TASK PROMPT:
Give back exactly the lines of the material below, starting with the line with "shifted by −1." and going on through the line with "growth is small.".
Top of RECORDS PROVIDED
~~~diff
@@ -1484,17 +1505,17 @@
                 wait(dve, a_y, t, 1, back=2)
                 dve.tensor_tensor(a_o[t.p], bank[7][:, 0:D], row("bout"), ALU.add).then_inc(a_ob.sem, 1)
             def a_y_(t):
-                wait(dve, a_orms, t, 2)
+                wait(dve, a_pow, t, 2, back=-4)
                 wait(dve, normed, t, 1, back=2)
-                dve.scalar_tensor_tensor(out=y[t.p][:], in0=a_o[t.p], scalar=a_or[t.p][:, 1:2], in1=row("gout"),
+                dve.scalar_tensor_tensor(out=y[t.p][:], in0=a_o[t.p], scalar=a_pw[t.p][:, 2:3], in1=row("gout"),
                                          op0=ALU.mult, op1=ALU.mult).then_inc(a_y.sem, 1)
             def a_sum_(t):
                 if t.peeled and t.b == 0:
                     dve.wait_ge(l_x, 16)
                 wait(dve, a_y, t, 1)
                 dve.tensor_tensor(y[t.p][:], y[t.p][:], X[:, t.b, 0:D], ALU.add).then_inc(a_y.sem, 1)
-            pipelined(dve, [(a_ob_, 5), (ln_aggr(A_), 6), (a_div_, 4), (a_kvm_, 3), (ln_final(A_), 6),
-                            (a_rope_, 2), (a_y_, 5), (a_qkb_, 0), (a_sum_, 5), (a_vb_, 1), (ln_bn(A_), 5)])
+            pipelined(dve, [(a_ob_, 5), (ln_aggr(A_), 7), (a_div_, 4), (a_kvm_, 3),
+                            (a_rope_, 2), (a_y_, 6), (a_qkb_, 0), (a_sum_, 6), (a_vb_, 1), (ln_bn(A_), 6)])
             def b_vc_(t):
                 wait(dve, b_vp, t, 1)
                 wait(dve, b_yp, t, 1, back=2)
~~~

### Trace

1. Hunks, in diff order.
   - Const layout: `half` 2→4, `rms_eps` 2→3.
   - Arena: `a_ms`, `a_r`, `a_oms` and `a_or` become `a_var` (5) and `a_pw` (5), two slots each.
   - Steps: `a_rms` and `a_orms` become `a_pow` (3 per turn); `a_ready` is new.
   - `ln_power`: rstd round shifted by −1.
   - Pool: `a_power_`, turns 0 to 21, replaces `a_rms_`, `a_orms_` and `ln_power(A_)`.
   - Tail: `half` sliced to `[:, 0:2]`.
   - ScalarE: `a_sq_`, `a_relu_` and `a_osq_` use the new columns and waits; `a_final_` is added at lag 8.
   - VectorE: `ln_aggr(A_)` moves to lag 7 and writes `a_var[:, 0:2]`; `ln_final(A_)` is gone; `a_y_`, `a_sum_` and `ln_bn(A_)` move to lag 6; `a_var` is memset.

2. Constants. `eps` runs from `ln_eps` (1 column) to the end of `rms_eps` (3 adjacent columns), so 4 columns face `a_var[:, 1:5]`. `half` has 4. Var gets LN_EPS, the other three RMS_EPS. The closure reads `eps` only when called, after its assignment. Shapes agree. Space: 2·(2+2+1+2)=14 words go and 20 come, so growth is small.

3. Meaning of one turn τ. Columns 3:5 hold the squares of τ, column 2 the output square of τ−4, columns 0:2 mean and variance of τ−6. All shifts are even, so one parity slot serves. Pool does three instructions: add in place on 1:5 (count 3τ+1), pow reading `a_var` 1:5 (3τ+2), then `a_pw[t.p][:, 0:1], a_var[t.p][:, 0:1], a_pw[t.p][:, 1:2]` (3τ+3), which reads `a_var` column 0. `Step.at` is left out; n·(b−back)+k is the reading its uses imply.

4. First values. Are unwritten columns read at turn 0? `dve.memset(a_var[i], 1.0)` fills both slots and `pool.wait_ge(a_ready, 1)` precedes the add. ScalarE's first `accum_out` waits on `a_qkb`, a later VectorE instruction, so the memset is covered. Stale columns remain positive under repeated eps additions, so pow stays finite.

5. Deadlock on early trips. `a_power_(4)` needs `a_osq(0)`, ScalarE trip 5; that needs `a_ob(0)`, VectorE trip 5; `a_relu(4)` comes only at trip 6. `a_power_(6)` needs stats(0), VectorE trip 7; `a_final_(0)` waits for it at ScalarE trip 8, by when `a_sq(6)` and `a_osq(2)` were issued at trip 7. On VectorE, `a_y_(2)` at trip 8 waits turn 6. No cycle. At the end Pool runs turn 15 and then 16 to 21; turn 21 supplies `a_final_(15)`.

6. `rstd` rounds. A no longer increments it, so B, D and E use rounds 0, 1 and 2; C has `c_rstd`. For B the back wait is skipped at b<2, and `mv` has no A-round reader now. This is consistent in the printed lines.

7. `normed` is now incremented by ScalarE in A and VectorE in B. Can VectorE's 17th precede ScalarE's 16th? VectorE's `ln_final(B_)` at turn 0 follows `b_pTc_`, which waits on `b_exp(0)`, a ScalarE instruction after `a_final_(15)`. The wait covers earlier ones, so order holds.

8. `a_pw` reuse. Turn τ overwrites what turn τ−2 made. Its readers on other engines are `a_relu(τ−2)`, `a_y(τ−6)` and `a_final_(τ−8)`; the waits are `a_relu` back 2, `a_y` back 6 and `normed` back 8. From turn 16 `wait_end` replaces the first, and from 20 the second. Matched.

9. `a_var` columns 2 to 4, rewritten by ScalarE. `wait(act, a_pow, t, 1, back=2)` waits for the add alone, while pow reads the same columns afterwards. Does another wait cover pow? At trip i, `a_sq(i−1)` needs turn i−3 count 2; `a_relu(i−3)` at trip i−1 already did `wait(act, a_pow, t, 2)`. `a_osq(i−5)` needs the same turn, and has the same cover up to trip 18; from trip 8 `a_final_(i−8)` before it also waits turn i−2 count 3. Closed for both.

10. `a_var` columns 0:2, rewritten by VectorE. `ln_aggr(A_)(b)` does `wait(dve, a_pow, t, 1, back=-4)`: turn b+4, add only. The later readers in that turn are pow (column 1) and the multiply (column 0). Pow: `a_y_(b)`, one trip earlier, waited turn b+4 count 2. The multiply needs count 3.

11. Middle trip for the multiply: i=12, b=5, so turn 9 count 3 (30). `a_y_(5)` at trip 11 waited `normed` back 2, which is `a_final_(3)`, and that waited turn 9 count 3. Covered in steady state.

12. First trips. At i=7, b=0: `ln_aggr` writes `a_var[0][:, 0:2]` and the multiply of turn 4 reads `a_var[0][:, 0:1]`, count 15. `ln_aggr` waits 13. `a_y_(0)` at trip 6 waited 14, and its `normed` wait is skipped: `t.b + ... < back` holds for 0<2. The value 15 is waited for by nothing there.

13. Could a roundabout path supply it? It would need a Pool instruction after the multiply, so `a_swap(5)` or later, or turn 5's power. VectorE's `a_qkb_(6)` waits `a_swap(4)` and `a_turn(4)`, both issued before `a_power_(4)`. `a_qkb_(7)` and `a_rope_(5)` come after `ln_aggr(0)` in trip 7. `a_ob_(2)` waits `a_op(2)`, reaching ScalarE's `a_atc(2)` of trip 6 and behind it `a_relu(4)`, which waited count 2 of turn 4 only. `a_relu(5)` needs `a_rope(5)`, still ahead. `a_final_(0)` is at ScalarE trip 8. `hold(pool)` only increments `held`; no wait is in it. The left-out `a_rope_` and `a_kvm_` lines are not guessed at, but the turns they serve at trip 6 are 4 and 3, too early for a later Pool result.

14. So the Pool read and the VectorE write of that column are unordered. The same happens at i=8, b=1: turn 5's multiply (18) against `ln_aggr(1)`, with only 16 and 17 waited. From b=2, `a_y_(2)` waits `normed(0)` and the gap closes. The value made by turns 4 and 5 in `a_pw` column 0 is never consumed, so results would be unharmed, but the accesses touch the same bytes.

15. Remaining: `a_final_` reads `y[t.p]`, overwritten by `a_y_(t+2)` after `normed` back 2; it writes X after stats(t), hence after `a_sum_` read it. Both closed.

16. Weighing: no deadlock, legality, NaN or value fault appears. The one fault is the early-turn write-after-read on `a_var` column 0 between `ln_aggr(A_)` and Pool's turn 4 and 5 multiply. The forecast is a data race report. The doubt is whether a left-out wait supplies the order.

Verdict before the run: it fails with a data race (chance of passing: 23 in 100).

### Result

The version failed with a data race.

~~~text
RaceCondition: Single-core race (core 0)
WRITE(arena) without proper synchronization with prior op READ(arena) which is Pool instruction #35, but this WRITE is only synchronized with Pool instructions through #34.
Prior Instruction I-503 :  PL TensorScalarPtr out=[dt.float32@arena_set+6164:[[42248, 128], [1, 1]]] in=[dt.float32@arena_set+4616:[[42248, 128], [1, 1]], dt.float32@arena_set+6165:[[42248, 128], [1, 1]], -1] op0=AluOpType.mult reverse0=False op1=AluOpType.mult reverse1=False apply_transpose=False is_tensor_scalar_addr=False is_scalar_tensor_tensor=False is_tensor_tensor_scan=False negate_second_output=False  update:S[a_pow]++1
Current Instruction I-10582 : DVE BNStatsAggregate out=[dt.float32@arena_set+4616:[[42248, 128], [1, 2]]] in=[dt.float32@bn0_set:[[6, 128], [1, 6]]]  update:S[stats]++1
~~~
Bottom of RECORDS PROVIDED
TASK ANSWER:
   - `ln_power`: rstd round shifted by −1.
   - Pool: `a_power_`, turns 0 to 21, replaces `a_rms_`, `a_orms_` and `ln_power(A_)`.
   - Tail: `half` sliced to `[:, 0:2]`.
   - ScalarE: `a_sq_`, `a_relu_` and `a_osq_` use the new columns and waits; `a_final_` is added at lag 8.
   - VectorE: `ln_aggr(A_)` moves to lag 7 and writes `a_var[:, 0:2]`; `ln_final(A_)` is gone; `a_y_`, `a_sum_` and `ln_bn(A_)` move to lag 6; `a_var` is memset.

2. Constants. `eps` runs from `ln_eps` (1 column) to the end of `rms_eps` (3 adjacent columns), so 4 columns face `a_var[:, 1:5]`. `half` has 4. Var gets LN_EPS, the other three RMS_EPS. The closure reads `eps` only when called, after its assignment. Shapes agree. Space: 2·(2+2+1+2)=14 words go and 20 come, so growth is small.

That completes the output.